WHAT THE TASK ASKS:
Below are lines of data, and only some are wanted. Please repeat exactly those from the line that has "A forecast was" through the line that has "- Four adds".
======== EXERCISE DATA ========
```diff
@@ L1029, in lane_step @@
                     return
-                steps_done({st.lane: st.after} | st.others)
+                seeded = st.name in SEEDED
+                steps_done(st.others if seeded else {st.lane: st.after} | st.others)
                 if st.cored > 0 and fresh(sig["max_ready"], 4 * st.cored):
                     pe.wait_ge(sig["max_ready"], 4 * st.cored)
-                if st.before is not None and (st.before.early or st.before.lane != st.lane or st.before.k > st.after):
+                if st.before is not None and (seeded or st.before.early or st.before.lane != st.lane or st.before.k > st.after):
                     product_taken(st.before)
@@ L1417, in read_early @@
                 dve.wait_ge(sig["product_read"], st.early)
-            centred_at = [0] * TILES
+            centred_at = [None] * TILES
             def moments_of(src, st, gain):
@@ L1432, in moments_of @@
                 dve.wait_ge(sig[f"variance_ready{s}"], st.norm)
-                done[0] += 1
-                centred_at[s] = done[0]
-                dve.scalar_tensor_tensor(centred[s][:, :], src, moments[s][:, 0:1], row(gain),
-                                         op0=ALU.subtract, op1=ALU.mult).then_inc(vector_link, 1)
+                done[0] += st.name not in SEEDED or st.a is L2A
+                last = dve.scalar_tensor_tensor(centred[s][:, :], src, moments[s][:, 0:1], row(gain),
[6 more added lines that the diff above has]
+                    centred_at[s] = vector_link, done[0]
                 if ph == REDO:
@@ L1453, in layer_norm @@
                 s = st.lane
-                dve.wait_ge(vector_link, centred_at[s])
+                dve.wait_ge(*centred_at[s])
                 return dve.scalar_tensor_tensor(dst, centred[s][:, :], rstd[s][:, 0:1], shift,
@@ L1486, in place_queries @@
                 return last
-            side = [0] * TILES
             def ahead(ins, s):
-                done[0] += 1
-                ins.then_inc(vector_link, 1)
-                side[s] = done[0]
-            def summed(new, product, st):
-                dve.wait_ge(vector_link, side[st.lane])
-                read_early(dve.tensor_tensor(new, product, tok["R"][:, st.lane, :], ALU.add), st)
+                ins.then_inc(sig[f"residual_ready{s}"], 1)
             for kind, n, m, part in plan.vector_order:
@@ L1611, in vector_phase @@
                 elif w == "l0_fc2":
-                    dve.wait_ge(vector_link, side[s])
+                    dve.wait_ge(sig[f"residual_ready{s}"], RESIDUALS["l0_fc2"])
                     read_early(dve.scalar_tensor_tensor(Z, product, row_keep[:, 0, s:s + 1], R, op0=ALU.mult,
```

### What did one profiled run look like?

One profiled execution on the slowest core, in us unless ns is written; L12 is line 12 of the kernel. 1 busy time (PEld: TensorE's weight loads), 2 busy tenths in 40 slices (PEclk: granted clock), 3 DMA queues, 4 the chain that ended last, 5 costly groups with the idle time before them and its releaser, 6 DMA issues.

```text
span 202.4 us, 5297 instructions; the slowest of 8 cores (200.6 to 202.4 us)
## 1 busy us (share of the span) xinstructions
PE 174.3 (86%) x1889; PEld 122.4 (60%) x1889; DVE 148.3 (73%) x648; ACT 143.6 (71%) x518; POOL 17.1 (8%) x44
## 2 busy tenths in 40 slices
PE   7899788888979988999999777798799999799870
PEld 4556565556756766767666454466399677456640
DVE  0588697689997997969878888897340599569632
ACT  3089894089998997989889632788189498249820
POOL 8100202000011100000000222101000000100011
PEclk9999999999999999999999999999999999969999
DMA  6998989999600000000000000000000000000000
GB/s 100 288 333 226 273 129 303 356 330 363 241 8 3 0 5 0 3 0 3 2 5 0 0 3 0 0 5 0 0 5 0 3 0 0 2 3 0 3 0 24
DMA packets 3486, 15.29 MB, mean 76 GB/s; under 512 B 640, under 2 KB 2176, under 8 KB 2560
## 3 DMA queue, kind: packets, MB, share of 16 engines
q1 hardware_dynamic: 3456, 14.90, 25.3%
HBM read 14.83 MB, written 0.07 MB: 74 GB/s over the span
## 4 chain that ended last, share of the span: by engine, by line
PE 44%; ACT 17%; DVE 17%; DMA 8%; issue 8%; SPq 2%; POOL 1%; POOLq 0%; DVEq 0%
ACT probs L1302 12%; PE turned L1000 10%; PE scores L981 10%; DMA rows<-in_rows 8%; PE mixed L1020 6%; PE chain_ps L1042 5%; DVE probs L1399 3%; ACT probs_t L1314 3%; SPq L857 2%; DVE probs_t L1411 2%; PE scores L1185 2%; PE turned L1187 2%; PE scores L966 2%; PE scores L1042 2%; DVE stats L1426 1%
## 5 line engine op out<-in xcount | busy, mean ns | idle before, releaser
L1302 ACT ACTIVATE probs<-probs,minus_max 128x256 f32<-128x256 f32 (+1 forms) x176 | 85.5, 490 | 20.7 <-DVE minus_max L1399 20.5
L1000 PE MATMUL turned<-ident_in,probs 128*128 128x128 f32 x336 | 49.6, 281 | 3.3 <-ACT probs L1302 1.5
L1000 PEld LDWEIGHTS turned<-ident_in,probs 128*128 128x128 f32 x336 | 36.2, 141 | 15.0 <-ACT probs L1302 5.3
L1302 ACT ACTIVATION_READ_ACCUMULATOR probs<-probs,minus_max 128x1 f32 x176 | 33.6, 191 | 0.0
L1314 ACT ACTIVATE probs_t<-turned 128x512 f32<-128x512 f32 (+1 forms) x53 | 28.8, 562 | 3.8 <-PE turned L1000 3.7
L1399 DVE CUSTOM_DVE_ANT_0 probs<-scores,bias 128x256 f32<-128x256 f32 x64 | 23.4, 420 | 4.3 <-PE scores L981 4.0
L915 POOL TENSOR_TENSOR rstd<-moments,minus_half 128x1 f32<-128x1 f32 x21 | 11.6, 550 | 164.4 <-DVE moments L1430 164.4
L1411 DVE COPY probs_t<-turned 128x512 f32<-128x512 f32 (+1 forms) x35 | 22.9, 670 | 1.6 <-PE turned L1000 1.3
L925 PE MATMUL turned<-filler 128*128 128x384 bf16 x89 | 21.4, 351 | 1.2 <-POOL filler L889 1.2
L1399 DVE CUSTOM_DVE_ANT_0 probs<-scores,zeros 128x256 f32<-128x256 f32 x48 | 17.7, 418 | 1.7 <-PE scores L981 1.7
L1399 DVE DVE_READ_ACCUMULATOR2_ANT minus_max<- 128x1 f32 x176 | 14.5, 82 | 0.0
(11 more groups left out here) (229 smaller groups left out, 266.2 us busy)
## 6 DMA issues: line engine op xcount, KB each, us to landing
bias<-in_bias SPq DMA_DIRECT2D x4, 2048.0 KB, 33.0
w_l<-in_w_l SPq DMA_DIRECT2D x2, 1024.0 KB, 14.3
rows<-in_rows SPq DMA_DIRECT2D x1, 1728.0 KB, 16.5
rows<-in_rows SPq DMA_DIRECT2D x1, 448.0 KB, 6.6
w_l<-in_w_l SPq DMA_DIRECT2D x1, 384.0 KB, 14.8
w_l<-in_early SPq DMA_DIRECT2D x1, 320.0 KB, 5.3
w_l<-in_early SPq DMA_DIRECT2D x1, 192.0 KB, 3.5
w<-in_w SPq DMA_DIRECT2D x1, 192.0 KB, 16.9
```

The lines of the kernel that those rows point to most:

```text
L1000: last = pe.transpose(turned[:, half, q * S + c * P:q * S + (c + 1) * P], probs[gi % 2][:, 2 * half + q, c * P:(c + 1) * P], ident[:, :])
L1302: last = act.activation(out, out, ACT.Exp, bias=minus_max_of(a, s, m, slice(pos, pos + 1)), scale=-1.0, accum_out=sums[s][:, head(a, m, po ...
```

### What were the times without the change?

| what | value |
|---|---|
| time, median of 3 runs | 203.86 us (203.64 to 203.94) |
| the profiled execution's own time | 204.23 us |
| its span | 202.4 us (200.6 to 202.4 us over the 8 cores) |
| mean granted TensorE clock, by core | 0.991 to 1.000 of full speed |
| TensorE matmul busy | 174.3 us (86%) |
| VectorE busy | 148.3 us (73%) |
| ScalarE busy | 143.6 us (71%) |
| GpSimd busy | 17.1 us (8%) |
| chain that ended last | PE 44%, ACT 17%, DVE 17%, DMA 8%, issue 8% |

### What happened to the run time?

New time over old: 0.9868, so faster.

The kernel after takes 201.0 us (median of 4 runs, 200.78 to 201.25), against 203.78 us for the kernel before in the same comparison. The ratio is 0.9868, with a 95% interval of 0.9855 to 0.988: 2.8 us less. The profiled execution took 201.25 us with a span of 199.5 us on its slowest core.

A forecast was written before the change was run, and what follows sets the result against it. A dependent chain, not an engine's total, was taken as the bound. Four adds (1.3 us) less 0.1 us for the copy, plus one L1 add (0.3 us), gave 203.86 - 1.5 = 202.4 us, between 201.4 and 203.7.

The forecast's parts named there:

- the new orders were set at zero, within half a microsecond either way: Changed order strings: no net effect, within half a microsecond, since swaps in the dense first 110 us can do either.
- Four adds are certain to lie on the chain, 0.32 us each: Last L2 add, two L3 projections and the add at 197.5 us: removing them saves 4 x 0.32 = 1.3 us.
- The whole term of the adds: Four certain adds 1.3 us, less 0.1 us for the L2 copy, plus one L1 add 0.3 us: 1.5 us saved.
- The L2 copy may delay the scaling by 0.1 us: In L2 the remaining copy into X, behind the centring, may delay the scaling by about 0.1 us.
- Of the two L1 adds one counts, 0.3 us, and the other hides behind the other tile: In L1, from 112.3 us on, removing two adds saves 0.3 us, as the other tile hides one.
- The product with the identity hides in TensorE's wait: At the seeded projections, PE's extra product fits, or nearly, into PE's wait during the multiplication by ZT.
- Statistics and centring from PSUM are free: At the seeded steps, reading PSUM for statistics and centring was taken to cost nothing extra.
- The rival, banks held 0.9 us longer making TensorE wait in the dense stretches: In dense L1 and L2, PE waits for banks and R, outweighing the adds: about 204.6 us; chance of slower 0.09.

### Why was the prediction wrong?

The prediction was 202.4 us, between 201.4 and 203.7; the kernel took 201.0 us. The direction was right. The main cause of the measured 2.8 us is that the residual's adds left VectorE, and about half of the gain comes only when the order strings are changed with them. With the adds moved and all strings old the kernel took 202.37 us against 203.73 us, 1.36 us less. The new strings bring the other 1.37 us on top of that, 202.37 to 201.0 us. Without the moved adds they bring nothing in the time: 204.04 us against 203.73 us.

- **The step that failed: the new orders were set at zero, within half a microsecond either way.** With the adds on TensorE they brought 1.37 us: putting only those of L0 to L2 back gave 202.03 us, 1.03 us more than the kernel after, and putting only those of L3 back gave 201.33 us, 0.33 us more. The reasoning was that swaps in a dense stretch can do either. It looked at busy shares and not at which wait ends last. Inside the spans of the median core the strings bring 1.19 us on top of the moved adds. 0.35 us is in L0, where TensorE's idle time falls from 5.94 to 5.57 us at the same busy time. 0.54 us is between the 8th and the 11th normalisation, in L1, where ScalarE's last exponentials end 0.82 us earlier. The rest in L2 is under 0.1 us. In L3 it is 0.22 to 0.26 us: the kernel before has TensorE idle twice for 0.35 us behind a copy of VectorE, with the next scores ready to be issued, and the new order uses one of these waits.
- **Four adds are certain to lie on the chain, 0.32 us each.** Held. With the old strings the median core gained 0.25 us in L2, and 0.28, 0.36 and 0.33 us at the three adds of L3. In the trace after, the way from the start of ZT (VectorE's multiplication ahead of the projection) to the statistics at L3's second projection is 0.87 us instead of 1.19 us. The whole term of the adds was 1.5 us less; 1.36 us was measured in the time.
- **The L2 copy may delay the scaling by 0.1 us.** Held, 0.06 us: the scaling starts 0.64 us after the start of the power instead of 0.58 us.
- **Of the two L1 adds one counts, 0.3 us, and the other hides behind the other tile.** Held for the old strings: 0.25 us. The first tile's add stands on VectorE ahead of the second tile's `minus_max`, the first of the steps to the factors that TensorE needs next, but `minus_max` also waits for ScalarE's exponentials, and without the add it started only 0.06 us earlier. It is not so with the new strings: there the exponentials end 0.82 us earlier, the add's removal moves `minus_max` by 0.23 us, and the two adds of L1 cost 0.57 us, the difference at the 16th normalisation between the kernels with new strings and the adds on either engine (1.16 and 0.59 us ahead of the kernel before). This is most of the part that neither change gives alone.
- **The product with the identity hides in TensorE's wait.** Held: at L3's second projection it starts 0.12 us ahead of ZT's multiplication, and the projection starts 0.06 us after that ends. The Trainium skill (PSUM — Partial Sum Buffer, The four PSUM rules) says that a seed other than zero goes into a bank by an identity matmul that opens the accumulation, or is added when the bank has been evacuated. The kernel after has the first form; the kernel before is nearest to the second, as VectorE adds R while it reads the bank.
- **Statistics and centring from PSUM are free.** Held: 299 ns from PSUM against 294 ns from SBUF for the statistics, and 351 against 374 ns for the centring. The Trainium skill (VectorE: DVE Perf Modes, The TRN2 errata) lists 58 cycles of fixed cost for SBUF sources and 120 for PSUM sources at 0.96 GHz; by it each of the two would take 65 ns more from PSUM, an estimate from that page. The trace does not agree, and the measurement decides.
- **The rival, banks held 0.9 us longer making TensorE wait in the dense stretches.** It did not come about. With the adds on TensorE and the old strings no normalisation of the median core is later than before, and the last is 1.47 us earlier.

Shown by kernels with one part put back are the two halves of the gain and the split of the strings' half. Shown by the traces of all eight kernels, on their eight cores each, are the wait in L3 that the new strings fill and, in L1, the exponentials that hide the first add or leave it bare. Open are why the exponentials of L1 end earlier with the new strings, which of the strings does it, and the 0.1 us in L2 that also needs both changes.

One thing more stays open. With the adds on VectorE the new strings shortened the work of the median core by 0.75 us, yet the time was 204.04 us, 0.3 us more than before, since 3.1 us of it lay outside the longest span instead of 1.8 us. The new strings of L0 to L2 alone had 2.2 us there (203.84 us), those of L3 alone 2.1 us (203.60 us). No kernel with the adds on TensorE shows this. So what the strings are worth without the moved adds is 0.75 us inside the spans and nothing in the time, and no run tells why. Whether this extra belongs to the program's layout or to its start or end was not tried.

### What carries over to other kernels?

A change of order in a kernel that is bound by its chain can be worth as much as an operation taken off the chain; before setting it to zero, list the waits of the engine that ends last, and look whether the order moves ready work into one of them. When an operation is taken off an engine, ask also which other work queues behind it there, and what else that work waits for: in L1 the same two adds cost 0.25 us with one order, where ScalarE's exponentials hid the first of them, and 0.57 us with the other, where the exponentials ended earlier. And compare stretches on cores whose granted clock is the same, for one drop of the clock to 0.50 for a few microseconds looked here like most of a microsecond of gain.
========
RESULT OF THIS EXERCISE:
A forecast was written before the change was run, and what follows sets the result against it. A dependent chain, not an engine's total, was taken as the bound. Four adds (1.3 us) less 0.1 us for the copy, plus one L1 add (0.3 us), gave 203.86 - 1.5 = 202.4 us, between 201.4 and 203.7.

The forecast's parts named there:

- the new orders were set at zero, within half a microsecond either way: Changed order strings: no net effect, within half a microsecond, since swaps in the dense first 110 us can do either.
- Four adds are certain to lie on the chain, 0.32 us each: Last L2 add, two L3 projections and the add at 197.5 us: removing them saves 4 x 0.32 = 1.3 us.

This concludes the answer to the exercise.